Work to complete:
Find each line in the following listing that has the string "live", then state the count and nothing else.

Data extracts:
□ □ □ □

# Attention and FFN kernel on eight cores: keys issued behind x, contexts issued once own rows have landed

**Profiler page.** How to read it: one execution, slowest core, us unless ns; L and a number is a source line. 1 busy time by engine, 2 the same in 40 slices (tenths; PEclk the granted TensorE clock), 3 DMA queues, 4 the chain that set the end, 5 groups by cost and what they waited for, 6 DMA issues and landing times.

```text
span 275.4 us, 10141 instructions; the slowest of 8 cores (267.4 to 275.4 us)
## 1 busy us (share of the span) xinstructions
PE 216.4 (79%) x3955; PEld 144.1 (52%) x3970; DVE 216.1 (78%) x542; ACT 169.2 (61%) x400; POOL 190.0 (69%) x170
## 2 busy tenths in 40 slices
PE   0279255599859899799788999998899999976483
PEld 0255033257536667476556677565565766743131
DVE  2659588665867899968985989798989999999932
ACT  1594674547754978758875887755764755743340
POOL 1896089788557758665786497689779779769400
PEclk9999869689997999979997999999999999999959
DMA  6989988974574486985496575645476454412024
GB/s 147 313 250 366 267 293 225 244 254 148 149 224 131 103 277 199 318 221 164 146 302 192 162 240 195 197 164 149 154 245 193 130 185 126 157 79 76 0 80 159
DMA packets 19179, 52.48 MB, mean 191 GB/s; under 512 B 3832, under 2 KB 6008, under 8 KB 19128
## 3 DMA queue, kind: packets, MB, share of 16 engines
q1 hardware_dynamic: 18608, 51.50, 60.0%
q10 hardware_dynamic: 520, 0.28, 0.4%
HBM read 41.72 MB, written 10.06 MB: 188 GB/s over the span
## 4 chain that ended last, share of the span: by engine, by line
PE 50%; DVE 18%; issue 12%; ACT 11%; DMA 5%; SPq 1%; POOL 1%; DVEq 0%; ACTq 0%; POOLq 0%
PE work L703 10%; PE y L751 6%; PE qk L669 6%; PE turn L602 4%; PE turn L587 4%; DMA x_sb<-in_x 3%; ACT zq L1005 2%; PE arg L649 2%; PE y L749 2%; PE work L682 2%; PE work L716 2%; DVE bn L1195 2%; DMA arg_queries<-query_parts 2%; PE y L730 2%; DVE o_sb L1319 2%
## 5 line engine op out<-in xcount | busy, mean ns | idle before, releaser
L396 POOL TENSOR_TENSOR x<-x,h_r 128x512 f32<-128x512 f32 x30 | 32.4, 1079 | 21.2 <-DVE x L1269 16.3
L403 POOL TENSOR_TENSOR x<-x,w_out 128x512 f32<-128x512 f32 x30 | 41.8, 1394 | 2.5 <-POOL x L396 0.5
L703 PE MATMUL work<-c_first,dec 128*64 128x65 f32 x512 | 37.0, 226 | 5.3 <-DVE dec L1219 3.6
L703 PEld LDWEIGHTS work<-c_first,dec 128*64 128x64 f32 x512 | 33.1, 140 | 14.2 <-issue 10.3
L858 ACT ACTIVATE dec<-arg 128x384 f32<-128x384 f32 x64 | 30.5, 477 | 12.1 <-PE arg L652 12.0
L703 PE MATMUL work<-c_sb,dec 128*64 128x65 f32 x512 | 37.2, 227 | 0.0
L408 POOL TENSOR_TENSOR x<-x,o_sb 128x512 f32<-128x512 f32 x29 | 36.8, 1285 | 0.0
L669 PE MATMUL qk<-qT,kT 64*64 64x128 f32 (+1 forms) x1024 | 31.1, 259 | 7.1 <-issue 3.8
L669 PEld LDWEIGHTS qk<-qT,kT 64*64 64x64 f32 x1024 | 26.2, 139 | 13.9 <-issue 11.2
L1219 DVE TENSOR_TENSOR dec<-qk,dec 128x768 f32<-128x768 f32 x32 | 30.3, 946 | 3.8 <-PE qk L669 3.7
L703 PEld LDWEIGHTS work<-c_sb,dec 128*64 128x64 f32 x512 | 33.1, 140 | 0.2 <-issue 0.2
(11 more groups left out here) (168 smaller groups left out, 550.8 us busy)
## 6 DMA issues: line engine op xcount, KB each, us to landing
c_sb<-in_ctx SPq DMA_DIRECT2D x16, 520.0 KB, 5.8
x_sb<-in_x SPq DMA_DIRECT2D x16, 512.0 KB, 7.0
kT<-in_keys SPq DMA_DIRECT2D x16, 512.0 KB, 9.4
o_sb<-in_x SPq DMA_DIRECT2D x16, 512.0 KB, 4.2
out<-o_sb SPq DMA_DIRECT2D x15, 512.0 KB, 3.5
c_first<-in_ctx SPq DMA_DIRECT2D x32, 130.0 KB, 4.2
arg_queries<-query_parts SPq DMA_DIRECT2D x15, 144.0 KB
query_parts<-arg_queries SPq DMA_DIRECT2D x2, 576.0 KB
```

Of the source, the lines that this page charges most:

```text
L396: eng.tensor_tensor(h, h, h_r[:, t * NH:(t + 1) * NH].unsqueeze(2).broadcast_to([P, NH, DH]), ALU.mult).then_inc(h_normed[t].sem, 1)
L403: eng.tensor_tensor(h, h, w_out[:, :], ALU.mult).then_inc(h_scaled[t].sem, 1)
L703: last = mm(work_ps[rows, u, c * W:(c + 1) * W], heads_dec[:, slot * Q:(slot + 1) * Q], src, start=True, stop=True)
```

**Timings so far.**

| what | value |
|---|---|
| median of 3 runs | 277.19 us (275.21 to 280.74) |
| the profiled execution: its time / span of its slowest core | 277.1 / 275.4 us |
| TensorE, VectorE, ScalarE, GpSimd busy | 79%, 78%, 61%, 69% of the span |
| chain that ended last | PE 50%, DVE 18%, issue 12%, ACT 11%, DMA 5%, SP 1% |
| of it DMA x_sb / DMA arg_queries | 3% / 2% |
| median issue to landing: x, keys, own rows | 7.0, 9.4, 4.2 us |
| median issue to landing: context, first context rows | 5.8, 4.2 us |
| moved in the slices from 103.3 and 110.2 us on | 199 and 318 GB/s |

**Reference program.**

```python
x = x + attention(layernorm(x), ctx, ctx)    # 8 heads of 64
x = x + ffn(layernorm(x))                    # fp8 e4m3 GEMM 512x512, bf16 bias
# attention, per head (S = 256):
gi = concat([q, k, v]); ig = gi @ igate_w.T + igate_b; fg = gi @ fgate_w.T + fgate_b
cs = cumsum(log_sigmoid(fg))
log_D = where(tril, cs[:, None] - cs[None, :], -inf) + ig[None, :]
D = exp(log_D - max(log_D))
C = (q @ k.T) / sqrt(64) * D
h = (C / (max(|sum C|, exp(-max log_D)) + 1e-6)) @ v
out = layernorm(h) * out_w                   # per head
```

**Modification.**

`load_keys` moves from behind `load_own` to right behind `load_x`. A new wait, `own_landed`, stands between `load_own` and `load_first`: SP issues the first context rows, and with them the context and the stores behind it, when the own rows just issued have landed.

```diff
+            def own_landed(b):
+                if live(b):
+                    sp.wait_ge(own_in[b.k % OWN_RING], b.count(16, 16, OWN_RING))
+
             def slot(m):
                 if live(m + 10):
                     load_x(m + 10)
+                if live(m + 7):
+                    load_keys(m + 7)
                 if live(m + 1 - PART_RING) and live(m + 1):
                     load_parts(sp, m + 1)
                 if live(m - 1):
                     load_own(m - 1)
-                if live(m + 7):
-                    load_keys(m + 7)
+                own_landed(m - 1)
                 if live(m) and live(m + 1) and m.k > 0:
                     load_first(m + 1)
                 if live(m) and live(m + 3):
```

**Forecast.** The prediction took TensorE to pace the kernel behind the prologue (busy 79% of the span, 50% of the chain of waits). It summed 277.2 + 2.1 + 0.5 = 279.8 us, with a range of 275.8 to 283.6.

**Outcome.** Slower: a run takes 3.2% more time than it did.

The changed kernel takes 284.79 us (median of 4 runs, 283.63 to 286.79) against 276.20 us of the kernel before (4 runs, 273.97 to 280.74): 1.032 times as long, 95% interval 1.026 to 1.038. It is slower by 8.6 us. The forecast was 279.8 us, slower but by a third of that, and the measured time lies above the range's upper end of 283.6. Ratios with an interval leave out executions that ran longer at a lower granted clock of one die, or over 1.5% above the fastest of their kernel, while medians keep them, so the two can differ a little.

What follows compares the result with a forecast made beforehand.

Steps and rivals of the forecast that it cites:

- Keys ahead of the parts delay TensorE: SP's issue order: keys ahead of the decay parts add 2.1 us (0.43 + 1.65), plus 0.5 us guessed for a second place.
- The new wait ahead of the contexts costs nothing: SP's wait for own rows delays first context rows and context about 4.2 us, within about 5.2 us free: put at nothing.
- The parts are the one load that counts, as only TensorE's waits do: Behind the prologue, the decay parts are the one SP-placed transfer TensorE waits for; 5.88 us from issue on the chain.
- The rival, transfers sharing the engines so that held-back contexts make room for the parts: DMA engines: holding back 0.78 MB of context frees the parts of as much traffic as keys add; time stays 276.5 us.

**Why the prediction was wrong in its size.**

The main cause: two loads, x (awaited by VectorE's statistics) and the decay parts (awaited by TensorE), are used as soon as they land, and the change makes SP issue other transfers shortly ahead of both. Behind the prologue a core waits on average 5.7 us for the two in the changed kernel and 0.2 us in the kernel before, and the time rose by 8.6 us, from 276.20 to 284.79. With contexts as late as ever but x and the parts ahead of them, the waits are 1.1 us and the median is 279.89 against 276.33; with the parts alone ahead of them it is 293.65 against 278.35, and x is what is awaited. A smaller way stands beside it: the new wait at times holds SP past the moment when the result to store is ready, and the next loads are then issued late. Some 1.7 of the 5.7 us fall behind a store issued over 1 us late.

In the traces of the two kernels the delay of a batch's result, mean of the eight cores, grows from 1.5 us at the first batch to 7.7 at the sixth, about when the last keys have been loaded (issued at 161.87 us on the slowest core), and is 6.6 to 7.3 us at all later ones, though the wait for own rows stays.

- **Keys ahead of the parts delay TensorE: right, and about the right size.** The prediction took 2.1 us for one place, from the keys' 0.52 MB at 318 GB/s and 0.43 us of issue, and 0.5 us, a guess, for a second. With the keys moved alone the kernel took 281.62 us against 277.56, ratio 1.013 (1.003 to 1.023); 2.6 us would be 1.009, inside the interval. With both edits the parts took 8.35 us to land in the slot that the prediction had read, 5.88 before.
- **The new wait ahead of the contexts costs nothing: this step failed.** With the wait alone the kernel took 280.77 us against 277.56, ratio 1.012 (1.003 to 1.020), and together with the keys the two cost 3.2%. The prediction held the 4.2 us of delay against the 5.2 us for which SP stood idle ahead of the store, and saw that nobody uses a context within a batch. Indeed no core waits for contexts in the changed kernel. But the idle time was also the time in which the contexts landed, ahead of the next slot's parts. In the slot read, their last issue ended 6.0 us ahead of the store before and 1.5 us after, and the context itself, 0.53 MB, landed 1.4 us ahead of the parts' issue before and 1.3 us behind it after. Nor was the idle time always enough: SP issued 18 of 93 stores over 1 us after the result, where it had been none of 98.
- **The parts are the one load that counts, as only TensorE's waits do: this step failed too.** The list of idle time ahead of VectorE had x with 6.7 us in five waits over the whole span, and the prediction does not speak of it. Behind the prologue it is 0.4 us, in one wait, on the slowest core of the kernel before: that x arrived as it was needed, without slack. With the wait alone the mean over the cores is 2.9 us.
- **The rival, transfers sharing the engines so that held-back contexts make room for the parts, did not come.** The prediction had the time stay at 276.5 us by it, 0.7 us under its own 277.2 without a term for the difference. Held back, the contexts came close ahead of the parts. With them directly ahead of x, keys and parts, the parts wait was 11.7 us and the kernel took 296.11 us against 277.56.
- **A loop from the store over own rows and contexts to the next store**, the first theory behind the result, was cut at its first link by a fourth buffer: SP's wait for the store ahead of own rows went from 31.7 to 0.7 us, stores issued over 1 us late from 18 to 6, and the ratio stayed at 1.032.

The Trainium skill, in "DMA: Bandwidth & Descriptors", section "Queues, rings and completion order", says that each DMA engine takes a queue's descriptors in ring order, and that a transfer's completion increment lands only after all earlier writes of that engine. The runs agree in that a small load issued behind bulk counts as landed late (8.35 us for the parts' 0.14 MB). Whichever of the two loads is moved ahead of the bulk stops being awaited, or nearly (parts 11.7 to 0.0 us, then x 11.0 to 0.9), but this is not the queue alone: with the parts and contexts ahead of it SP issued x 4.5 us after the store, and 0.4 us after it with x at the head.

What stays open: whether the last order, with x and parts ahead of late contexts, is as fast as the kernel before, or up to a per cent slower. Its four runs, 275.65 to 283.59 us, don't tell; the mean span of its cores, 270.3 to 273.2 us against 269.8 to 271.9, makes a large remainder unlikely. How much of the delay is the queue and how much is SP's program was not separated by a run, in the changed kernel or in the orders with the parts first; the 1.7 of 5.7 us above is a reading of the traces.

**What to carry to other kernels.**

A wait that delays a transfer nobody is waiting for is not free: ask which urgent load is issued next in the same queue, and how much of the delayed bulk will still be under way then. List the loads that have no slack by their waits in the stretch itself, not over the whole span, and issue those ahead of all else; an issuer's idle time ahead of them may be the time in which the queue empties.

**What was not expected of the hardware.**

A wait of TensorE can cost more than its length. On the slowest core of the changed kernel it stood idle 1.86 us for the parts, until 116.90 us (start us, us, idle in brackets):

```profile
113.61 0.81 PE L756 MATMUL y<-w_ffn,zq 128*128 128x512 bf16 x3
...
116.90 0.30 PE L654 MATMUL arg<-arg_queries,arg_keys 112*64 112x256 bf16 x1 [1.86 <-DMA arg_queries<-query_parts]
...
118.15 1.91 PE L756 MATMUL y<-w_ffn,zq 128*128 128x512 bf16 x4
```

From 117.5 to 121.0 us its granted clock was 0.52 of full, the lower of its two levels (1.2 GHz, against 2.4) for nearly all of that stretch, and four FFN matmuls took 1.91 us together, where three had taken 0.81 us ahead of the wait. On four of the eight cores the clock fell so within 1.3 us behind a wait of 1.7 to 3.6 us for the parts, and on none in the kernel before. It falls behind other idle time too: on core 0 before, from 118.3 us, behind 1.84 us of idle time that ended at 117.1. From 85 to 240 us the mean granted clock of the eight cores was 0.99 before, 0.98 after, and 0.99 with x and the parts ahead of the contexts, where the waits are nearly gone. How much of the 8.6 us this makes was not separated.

□ □ □ □

Solution to this exercise:
8